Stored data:
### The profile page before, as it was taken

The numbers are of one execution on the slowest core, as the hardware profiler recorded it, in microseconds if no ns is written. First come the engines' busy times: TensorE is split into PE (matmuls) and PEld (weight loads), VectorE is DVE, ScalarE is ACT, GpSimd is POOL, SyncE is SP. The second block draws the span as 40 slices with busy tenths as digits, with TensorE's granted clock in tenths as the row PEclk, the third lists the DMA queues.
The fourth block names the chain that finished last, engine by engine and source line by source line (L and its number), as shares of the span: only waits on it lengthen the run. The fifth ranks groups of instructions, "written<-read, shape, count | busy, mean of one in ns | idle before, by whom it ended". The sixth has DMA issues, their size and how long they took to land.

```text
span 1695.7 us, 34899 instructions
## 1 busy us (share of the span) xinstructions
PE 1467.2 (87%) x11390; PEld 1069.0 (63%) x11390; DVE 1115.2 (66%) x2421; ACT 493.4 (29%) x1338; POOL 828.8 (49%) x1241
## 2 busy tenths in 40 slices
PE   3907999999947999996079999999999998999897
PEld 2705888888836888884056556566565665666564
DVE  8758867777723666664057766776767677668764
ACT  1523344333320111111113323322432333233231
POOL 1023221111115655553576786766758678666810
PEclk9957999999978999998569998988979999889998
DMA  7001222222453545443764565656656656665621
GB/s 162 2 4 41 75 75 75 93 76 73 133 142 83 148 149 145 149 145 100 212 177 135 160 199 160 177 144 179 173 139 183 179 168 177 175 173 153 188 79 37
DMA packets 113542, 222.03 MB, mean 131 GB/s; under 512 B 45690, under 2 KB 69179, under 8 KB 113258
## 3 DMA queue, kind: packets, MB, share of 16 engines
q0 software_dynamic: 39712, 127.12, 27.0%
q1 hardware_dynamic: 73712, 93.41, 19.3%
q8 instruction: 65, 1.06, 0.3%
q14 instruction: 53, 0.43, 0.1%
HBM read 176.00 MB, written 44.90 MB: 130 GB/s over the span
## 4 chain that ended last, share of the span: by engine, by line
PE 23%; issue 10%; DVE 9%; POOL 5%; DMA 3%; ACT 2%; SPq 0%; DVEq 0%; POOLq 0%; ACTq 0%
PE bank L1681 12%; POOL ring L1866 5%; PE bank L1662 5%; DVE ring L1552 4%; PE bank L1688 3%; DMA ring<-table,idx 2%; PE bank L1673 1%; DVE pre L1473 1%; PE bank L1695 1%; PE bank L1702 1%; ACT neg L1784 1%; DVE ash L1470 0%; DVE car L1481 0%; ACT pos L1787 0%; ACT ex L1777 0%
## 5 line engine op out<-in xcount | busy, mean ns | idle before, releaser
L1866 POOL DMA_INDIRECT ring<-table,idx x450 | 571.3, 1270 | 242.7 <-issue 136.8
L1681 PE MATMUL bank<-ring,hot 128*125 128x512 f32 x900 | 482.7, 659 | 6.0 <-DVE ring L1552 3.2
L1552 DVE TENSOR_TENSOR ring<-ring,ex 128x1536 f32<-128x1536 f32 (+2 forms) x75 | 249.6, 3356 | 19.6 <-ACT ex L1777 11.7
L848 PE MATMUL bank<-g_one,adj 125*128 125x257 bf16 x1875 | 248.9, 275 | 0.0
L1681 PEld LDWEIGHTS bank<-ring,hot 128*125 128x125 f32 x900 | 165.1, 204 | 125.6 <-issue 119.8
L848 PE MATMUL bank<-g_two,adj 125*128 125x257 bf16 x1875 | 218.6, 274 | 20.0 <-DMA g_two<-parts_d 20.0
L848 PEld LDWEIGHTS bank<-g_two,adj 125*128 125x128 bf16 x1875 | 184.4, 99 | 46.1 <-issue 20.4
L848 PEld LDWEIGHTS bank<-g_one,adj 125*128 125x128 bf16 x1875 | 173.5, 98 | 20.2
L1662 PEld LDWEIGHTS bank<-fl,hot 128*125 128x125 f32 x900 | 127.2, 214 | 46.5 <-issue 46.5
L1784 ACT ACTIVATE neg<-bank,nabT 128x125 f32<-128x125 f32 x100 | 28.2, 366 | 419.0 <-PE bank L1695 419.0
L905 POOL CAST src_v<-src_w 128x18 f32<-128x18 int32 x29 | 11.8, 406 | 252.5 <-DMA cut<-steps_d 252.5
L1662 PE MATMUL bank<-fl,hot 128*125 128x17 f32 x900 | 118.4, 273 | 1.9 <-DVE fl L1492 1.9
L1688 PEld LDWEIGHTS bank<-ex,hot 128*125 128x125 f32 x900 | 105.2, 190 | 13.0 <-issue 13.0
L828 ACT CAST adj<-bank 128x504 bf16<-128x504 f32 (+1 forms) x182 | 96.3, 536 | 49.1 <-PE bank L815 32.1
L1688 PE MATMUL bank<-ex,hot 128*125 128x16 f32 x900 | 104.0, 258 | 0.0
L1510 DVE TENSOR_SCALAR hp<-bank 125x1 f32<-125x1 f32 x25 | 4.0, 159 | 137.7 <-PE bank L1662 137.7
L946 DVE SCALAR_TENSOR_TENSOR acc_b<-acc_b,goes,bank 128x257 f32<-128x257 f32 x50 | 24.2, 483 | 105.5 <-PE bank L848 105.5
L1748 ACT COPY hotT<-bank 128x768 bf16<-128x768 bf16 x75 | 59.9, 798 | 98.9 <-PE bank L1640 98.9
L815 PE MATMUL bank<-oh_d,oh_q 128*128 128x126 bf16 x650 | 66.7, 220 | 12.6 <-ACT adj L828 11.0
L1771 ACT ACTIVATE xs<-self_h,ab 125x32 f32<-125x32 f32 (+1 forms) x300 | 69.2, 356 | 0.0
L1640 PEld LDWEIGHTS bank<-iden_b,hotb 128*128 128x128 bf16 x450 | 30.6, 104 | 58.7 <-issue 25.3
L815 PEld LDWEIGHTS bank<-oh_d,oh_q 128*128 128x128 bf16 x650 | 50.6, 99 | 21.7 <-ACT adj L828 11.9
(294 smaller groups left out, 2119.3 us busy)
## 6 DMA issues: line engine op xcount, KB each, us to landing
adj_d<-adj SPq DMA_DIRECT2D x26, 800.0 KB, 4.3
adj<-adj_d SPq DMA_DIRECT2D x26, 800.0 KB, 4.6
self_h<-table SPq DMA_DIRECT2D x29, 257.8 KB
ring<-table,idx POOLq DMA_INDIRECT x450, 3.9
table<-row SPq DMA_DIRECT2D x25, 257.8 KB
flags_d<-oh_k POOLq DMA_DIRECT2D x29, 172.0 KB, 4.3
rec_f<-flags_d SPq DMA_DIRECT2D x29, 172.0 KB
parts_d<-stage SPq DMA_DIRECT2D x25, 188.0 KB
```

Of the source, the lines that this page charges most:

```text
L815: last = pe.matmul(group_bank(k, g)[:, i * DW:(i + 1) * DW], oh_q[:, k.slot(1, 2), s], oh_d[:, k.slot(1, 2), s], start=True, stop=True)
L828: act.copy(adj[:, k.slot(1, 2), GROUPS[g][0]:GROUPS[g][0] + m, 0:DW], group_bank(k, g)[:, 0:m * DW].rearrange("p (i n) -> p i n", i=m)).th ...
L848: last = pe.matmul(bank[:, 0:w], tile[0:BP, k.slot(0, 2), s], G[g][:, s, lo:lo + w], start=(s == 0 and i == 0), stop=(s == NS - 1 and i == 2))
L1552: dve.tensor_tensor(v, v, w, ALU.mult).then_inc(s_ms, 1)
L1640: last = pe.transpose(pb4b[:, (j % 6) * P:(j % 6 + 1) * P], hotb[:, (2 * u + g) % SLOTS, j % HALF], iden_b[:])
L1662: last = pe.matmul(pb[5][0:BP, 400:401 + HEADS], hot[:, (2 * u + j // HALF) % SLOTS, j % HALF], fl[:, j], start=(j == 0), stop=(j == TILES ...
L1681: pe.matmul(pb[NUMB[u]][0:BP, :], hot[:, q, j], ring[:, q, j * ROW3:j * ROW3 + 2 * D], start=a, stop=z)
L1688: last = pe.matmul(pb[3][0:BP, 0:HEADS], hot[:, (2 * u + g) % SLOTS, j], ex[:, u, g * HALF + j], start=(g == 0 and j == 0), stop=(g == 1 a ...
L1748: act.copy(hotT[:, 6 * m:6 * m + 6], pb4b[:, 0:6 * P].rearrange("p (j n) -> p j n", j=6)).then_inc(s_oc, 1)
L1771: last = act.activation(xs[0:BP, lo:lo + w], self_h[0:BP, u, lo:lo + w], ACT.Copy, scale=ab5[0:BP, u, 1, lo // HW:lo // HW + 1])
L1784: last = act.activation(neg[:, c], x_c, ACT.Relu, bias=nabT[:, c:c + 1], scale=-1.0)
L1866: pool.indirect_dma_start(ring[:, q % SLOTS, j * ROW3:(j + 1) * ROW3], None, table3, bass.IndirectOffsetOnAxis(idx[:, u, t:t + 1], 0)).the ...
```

» **Exercise prompt**: Using the records above, copy all lines that include the word "HALF".

» **Response**:
L1640: last = pe.transpose(pb4b[:, (j % 6) * P:(j % 6 + 1) * P], hotb[:, (2 * u + g) % SLOTS, j % HALF], iden_b[:])
L1662: last = pe.matmul(pb[5][0:BP, 400:401 + HEADS], hot[:, (2 * u + j // HALF) % SLOTS, j % HALF], fl[:, j], start=(j == 0), stop=(j == TILES ...
L1688: last = pe.matmul(pb[3][0:BP, 0:HEADS], hot[:, (2 * u + g) % SLOTS, j], ex[:, u, g * HALF + j], start=(g == 0 and j == 0), stop=(g == 1 a ...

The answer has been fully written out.